### Task directions
The listing is to be duplicated in full, exactly as written.

>>>>

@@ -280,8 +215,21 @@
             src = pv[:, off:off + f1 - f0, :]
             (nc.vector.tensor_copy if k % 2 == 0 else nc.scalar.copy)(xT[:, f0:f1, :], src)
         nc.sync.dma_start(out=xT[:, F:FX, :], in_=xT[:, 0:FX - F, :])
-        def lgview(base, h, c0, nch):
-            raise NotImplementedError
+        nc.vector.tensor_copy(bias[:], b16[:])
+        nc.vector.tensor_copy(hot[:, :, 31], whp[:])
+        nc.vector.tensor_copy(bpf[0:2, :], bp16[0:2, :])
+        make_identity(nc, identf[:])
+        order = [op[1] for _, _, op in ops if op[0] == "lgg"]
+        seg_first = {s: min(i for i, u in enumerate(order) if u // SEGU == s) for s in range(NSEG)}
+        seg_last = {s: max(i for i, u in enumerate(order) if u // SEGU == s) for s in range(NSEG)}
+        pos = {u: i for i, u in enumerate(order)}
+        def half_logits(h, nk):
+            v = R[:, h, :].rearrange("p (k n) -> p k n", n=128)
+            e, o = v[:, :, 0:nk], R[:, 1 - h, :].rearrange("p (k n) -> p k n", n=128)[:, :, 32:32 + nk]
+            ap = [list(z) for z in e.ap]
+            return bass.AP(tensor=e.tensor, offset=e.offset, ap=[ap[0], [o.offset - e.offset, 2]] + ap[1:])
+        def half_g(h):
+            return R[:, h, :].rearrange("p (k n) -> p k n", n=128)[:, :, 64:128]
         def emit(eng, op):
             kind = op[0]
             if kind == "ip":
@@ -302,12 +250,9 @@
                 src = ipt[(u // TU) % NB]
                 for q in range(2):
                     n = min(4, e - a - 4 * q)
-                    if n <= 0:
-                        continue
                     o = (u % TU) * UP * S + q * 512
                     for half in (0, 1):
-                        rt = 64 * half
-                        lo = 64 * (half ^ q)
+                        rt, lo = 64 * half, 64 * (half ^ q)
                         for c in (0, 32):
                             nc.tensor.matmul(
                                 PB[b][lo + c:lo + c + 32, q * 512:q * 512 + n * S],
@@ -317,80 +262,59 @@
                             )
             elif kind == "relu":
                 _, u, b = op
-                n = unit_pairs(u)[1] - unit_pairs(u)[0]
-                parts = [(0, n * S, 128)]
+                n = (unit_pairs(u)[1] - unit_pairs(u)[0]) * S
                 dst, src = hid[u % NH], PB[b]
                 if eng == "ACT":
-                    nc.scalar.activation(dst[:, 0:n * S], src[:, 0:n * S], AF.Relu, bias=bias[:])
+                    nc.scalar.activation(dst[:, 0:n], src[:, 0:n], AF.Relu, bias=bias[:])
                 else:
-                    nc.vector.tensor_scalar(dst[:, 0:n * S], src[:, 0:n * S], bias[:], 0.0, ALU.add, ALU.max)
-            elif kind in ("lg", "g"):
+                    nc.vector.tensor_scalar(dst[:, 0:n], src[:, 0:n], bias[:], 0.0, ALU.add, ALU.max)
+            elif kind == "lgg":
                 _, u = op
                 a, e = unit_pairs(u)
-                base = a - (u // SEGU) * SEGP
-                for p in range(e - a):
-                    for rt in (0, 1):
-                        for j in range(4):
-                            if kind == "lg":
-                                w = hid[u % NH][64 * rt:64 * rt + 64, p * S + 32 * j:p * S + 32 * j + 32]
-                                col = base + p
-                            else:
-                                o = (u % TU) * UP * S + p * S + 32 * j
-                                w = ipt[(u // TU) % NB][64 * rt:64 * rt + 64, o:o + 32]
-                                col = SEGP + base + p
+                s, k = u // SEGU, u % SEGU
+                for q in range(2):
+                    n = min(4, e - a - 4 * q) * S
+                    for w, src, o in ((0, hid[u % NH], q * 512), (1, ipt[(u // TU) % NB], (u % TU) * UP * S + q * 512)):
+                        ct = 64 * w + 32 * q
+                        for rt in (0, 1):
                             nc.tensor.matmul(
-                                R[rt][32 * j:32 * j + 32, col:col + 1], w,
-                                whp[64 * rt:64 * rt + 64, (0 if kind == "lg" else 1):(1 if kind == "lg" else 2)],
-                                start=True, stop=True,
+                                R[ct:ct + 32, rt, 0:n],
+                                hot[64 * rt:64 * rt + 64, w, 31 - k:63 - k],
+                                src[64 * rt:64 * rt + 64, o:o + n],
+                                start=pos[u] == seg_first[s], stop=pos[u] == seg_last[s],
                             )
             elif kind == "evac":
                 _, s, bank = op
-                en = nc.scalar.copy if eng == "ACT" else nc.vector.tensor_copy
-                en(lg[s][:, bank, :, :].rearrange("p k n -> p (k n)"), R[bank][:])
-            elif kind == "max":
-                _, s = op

<<<<

### Answer box
@@ -280,8 +215,21 @@
             src = pv[:, off:off + f1 - f0, :]
             (nc.vector.tensor_copy if k % 2 == 0 else nc.scalar.copy)(xT[:, f0:f1, :], src)
         nc.sync.dma_start(out=xT[:, F:FX, :], in_=xT[:, 0:FX - F, :])
-        def lgview(base, h, c0, nch):
-            raise NotImplementedError
+        nc.vector.tensor_copy(bias[:], b16[:])
+        nc.vector.tensor_copy(hot[:, :, 31], whp[:])
+        nc.vector.tensor_copy(bpf[0:2, :], bp16[0:2, :])
+        make_identity(nc, identf[:])
+        order = [op[1] for _, _, op in ops if op[0] == "lgg"]
+        seg_first = {s: min(i for i, u in enumerate(order) if u // SEGU == s) for s in range(NSEG)}
+        seg_last = {s: max(i for i, u in enumerate(order) if u // SEGU == s) for s in range(NSEG)}
+        pos = {u: i for i, u in enumerate(order)}
+        def half_logits(h, nk):
+            v = R[:, h, :].rearrange("p (k n) -> p k n", n=128)
+            e, o = v[:, :, 0:nk], R[:, 1 - h, :].rearrange("p (k n) -> p k n", n=128)[:, :, 32:32 + nk]
+            ap = [list(z) for z in e.ap]
+            return bass.AP(tensor=e.tensor, offset=e.offset, ap=[ap[0], [o.offset - e.offset, 2]] + ap[1:])
+        def half_g(h):
+            return R[:, h, :].rearrange("p (k n) -> p k n", n=128)[:, :, 64:128]
         def emit(eng, op):
             kind = op[0]
             if kind == "ip":
@@ -302,12 +250,9 @@
                 src = ipt[(u // TU) % NB]
                 for q in range(2):
                     n = min(4, e - a - 4 * q)
-                    if n <= 0:
-                        continue
                     o = (u % TU) * UP * S + q * 512
                     for half in (0, 1):
-                        rt = 64 * half
-                        lo = 64 * (half ^ q)
+                        rt, lo = 64 * half, 64 * (half ^ q)
                         for c in (0, 32):
                             nc.tensor.matmul(
                                 PB[b][lo + c:lo + c + 32, q * 512:q * 512 + n * S],
@@ -317,80 +262,59 @@
                             )
             elif kind == "relu":
                 _, u, b = op
-                n = unit_pairs(u)[1] - unit_pairs(u)[0]
-                parts = [(0, n * S, 128)]
+                n = (unit_pairs(u)[1] - unit_pairs(u)[0]) * S
                 dst, src = hid[u % NH], PB[b]
                 if eng == "ACT":
-                    nc.scalar.activation(dst[:, 0:n * S], src[:, 0:n * S], AF.Relu, bias=bias[:])
+                    nc.scalar.activation(dst[:, 0:n], src[:, 0:n], AF.Relu, bias=bias[:])
                 else:
-                    nc.vector.tensor_scalar(dst[:, 0:n * S], src[:, 0:n * S], bias[:], 0.0, ALU.add, ALU.max)
-            elif kind in ("lg", "g"):
+                    nc.vector.tensor_scalar(dst[:, 0:n], src[:, 0:n], bias[:], 0.0, ALU.add, ALU.max)
+            elif kind == "lgg":
                 _, u = op
                 a, e = unit_pairs(u)
-                base = a - (u // SEGU) * SEGP
-                for p in range(e - a):
-                    for rt in (0, 1):
-                        for j in range(4):
-                            if kind == "lg":
-                                w = hid[u % NH][64 * rt:64 * rt + 64, p * S + 32 * j:p * S + 32 * j + 32]
-                                col = base + p
-                            else:
-                                o = (u % TU) * UP * S + p * S + 32 * j
-                                w = ipt[(u // TU) % NB][64 * rt:64 * rt + 64, o:o + 32]
-                                col = SEGP + base + p
+                s, k = u // SEGU, u % SEGU
+                for q in range(2):
+                    n = min(4, e - a - 4 * q) * S
+                    for w, src, o in ((0, hid[u % NH], q * 512), (1, ipt[(u // TU) % NB], (u % TU) * UP * S + q * 512)):
+                        ct = 64 * w + 32 * q
+                        for rt in (0, 1):
                             nc.tensor.matmul(
-                                R[rt][32 * j:32 * j + 32, col:col + 1], w,
-                                whp[64 * rt:64 * rt + 64, (0 if kind == "lg" else 1):(1 if kind == "lg" else 2)],
-                                start=True, stop=True,
+                                R[ct:ct + 32, rt, 0:n],
+                                hot[64 * rt:64 * rt + 64, w, 31 - k:63 - k],
+                                src[64 * rt:64 * rt + 64, o:o + n],
+                                start=pos[u] == seg_first[s], stop=pos[u] == seg_last[s],
                             )
             elif kind == "evac":
                 _, s, bank = op
-                en = nc.scalar.copy if eng == "ACT" else nc.vector.tensor_copy
-                en(lg[s][:, bank, :, :].rearrange("p k n -> p (k n)"), R[bank][:])
-            elif kind == "max":
-                _, s = op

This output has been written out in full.